The bound of a string does not include any terminating NUL character, so the string
"Hello" will fit into a string of type string<5>. (Many programming languages do not represent strings as NUL-terminated arrays, so the concept of NUL termination does not apply to IDL.)
Most C and C++ ORB implementations ignore bounded strings and treat them as if they were unbounded. This limitation arises because C and C++ do not support bounded strings natively, and emulating bounded string support would result in awkward language mappings. As a C++ programmer, you are made responsible for enforcing the bound at run time.
4.6.5 Booleans
Boolean values can have only the values TRUE and FALSE. IDL makes no requirement as to how these values are to be represented in particular languages nor about the size of a Boolean value.
4.6.6 Octets
The IDL type octet is an 8-bit type that is guaranteed not to undergo any changes in representation as it is transmitted between address spaces. This guarantee permits exchange of binary data so that it is not tampered with in transit. All other IDL types are subject to changes in representation during transmission.
4.6.7 Type any
Type any is a universal container type. A value of type any can hold a value of any other IDL type, such as long or string, or even another value of type any. Type any
can also hold object references or user-defined complex types, such as arrays or structures.

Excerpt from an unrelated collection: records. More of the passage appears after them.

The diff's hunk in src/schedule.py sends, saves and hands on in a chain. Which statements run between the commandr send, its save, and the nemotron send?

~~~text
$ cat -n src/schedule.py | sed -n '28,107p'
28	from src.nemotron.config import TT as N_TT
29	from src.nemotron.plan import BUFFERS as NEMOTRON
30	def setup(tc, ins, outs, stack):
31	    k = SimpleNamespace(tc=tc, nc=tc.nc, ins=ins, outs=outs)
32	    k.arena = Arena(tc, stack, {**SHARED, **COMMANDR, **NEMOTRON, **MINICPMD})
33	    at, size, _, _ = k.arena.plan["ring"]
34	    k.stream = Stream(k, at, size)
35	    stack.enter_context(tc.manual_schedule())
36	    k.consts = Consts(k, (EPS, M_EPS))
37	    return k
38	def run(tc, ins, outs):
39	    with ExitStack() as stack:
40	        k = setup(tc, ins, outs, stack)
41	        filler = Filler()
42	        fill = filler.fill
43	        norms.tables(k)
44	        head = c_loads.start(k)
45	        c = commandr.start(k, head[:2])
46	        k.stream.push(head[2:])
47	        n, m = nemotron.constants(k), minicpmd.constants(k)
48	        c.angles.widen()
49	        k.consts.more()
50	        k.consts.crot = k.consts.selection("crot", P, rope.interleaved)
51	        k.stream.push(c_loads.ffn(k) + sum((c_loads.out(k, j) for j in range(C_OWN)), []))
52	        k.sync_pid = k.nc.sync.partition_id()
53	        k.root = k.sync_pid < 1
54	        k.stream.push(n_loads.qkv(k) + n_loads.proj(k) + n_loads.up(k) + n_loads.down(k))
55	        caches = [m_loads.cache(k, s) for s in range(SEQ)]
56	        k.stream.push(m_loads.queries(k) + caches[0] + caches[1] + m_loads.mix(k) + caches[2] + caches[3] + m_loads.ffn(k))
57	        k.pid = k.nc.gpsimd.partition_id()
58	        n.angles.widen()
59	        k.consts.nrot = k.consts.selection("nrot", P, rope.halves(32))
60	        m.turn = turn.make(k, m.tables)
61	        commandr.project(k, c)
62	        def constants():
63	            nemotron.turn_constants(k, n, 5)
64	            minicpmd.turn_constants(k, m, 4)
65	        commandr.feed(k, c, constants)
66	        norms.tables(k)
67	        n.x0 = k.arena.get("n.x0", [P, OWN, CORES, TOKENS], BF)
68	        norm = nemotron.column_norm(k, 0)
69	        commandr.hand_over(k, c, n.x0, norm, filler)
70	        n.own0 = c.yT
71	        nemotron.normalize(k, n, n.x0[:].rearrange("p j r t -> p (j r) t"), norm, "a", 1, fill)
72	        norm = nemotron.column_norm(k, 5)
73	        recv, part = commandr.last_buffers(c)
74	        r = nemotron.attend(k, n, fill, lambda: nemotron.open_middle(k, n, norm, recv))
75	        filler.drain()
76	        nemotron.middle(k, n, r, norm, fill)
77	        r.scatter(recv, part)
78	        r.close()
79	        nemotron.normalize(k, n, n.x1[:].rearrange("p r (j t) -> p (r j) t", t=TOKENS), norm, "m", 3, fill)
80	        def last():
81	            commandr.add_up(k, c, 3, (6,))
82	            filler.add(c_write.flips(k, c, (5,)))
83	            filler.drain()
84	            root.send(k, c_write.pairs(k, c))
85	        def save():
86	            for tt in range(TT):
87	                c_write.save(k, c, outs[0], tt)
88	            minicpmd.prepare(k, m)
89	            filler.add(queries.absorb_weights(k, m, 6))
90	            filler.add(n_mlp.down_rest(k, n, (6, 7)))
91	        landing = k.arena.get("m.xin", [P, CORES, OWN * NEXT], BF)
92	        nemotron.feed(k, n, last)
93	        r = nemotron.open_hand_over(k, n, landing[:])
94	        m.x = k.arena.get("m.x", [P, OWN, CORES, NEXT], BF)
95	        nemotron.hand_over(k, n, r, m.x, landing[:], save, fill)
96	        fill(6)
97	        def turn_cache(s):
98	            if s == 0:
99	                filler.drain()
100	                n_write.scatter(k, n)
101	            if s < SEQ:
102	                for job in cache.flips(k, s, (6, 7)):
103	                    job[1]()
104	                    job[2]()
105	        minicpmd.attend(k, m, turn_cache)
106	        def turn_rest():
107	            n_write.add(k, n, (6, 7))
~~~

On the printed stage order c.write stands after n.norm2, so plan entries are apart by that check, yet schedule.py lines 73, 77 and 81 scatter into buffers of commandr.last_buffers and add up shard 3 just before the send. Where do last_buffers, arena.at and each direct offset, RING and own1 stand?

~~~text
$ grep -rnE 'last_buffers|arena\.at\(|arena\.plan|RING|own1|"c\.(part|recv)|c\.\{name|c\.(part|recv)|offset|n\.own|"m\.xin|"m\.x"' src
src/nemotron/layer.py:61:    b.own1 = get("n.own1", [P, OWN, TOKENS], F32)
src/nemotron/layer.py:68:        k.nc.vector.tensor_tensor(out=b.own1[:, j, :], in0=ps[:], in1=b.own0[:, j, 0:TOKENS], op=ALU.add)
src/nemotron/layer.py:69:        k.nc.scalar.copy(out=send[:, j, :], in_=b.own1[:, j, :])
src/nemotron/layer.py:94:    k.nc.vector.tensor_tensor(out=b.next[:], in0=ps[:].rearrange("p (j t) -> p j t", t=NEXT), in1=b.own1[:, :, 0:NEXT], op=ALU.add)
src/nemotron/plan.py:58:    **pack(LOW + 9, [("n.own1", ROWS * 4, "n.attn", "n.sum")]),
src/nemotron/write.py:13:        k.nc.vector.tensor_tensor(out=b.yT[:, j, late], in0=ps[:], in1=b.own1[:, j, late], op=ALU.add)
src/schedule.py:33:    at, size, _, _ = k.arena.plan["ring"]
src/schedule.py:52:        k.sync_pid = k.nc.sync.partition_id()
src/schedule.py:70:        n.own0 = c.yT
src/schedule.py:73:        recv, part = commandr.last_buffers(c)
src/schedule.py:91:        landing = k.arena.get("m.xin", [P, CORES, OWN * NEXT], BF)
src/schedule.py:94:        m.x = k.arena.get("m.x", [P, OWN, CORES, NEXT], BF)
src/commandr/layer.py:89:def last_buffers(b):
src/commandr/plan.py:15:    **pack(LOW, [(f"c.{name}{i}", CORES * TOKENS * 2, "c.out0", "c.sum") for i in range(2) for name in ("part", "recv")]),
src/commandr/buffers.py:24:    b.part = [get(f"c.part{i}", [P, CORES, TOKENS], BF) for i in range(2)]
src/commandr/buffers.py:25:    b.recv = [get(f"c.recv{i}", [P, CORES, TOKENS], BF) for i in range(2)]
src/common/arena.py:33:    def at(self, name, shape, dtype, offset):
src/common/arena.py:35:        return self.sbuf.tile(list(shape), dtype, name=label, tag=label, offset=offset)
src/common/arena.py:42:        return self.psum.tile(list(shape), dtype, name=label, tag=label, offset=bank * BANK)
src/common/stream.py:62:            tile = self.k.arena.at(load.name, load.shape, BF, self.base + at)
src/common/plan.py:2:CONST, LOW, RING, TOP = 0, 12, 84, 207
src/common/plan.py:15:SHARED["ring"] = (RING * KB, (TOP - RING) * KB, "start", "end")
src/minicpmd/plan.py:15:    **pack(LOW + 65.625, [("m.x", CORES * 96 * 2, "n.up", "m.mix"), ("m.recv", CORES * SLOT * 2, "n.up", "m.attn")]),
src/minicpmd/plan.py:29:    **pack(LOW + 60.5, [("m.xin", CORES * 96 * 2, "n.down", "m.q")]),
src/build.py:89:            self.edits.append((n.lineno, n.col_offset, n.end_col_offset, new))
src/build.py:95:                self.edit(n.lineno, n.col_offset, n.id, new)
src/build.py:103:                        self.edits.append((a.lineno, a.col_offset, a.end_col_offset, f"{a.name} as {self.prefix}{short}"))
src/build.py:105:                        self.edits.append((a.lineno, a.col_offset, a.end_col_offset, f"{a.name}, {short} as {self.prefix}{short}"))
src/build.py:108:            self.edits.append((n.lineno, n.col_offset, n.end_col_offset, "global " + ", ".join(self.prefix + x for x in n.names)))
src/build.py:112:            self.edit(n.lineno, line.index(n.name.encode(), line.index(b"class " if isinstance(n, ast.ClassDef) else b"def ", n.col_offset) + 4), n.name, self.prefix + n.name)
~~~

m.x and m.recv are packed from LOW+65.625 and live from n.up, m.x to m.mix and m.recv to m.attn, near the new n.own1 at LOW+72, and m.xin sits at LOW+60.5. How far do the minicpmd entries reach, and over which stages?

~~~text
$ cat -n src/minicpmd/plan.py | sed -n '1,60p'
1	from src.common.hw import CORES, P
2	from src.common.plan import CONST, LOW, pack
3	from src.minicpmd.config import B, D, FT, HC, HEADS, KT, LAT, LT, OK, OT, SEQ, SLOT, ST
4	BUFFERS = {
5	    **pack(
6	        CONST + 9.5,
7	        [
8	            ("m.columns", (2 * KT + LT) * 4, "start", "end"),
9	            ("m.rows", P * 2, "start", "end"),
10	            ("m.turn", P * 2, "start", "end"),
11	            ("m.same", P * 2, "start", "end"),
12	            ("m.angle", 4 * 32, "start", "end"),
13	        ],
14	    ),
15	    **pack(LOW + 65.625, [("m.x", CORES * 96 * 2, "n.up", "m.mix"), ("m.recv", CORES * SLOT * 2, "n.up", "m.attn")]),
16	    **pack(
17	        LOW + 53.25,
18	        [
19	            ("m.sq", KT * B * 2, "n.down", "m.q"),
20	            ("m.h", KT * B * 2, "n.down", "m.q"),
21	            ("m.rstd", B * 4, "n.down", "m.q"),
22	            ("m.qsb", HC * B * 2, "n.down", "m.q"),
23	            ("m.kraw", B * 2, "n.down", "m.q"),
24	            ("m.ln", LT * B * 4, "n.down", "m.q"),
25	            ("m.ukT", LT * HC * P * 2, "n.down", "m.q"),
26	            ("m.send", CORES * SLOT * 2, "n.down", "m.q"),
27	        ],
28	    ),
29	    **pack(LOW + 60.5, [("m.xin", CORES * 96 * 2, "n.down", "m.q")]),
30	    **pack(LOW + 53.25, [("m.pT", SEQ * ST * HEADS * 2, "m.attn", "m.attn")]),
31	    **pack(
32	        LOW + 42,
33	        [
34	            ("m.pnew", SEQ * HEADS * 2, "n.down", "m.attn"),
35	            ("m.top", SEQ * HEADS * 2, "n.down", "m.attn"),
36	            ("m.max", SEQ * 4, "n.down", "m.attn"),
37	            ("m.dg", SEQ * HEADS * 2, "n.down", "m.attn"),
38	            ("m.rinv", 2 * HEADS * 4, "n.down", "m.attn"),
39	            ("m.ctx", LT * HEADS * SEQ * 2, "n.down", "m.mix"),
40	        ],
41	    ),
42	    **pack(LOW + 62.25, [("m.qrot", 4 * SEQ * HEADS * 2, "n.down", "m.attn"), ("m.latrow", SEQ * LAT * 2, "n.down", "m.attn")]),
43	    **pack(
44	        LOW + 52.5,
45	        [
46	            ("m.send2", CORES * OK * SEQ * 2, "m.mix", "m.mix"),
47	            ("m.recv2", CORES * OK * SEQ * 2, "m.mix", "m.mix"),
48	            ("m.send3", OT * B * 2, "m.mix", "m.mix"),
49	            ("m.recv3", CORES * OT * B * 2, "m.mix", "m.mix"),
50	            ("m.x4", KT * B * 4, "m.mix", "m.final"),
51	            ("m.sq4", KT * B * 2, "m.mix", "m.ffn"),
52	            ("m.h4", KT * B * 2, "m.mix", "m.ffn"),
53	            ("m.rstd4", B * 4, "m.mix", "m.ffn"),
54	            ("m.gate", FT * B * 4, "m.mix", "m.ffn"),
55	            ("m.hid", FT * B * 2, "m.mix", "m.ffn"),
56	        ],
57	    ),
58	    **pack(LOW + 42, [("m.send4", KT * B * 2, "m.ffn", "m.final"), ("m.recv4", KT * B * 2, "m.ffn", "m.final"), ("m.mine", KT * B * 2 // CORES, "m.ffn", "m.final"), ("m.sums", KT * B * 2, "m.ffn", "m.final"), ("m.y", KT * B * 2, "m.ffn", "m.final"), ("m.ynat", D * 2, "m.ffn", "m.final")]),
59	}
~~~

Type any is useful when you do not know at compile time what IDL types you will eventually need to transmit between client and server. Type any is IDL's equivalent of what in C++ is typically achieved with a void * or a stdarg variable argument list. However, type any is substantially safer because it is self-describing (you can find out at run time what type of value is contained in an any). Manipulation of values of type any
is type-safe; attempts to, for example, extract a float as a string return an error indication. As a result, careless misinterpretation of a value as the wrong type is much less likely than it is with the completely type-unsafe mechanism of using a void *. We look at type any and its C++ mapping in detail in Chapter 15.